ACE DRIVER (Xbox Series, PlayStation, Switch) (arcade, 6 août 1994 au Japon, mars 1995 en Europe) Catégorie : course Joueurs : 1-4 (ACA2) Éditeur : Namco/Hamster Date de sortie réédition : 28/05/2026 Prix : 14,99 €-16,99 € Page du jeu : [Xbox Series], [PS4], [PS5], [NS], [NS2]
Sorti moins d’un an après Ridge Racer (1993) et utilisant le hardware Namco System 22 lui aussi, Ace Driver (1994) a toutefois une histoire un peu plus ancienne. On peut le voir comme un successeur spirituel du méconnu Driver’s Eyes (1991), suite de Winning Run (1988) sur la génération précédente, mais il a en plus été conçu par Tatsuro Okamoto, connu pour les Final Lap, ici assisté de Shinichiro Okamoto, le créateur de Pole Position (1982) – rien que ça… Il s’agit donc d’une simulation de F1 où il n’y a semble-t-il qu’un seul circuit mais trois niveaux de difficulté, et où l’on peut choisir parmi huit véhicules de quatre écuries, à savoir Team Red Lightning, Scuderia Blue Castle, Yellow Cyclone Racing et Green Island Motor Sports, chacune faisant référence aux couleurs des fauteuils de la borne ; il fallait donc choisir où l’on s’assoit pour sélectionner son équipe. Il existait en arcade deux types de meubles, une version SD et une DX avec fauteuils rotatifs, sachant qu’il était possible de les connecter pour jouer jusqu’à huit, ce qui n’est hélas pas possible dans cette réédition. Bien qu’il ait remporté le prix du meilleur jeu d’arcade à la 76e convention annuelle de l’IAAPA en novembre 1994, le titre ayant été jugé meilleur que Ridge Racer et même que le rival Daytona USA (1993), il n’a toutefois pas rencontré le même succès, peut-être parce que la F1 intéressait moins le public à l’époque – son portage PlayStation a d’ailleurs été annulé. Il aura cependant droit à deux suites, Ace Driver – Victory Lap (1996) et Final Turn – Ace Driver 3 (2008).

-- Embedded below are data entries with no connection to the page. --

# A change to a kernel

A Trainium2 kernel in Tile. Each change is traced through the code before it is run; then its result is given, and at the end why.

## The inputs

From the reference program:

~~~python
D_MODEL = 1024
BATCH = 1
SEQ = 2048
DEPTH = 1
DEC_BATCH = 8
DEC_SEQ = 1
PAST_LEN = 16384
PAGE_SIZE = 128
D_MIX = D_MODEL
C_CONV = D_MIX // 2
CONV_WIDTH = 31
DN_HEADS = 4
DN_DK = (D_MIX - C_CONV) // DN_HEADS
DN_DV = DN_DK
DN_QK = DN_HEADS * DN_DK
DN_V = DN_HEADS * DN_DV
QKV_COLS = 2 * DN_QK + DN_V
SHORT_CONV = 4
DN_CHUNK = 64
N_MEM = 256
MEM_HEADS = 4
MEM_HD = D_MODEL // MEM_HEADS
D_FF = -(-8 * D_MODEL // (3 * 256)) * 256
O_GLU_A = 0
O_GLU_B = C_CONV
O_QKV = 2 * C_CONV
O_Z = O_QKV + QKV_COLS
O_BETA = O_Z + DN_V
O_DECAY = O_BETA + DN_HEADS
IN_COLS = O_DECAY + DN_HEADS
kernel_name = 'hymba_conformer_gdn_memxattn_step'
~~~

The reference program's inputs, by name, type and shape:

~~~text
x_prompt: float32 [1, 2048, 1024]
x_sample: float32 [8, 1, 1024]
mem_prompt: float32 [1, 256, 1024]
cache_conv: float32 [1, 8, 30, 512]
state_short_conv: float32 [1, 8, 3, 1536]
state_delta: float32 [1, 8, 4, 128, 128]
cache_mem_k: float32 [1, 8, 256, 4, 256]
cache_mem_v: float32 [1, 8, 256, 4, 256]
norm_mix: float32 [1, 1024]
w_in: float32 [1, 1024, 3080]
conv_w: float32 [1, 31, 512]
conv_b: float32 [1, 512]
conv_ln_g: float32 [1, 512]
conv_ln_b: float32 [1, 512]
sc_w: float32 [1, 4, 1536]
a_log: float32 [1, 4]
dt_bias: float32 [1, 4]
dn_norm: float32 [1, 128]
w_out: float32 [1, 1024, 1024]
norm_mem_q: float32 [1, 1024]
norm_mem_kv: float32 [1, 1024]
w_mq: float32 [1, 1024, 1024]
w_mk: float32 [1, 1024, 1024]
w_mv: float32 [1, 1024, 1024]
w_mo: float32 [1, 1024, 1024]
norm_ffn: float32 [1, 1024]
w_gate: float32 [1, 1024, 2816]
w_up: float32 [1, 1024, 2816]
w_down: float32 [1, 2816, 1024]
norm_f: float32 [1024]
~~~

GEKI-OH SHIENRYU (PlayStation 5, Switch 2) (PlayStation, 20 mai 1999 au Japon) Catégorie :shoot ’em up Joueurs : 1-2 Éditeur : Warashi/Hamster Date de sortie réédition : 28/05/2026 Prix : 10,99 € Page du jeu : [PS5], [NS2]
Le mois-même de cette réédition, la société Hamster Corporation faisait l’acquisition du catalogue du studio tokyoïte Warashi (1995-2011), qui a livré une poignée de titres de la gamme Simple Series, des jeux de Mah-jong, et surtout deux shoot ’em ups fameux, Shienryū (1997) et TriggerHeart Exelica (2006). Geki-oh Shienryū/Geki-oh Shooting King (1999) est l’adaptation PlayStation du premier, conçu à l’origine sur système ST-V et d’ailleurs porté sur Saturn dans la foulée. On retrouve dans cette version l’arsenal composé de trois armes (Vulcan, Laser et Missiles) qui définissent aussi le type de bombes disponibles. En revanche, elle offre hélas un son de moins bonne qualité, perd pas mal d’effets de profondeur et de transparence, la gestion de sauvegarde des options et du score, et surtout il ne faut parcourir qu’une seule fois les huit niveaux du jeu, alors qu’à l’origine il y avait un second loop plus difficile comme dans les jeux Psikyo. Pour compenser, ce portage bénéficie de nombreux modes de jeu, même si la plupart sont soit extrêmement difficiles, soit assez délirants comme le Pocket Mode qui utilise les graphismes rudimentaires de la PocketStation ou le Comical Mode qui remplace la bande-son par des rires enregistrés et des applaudissements.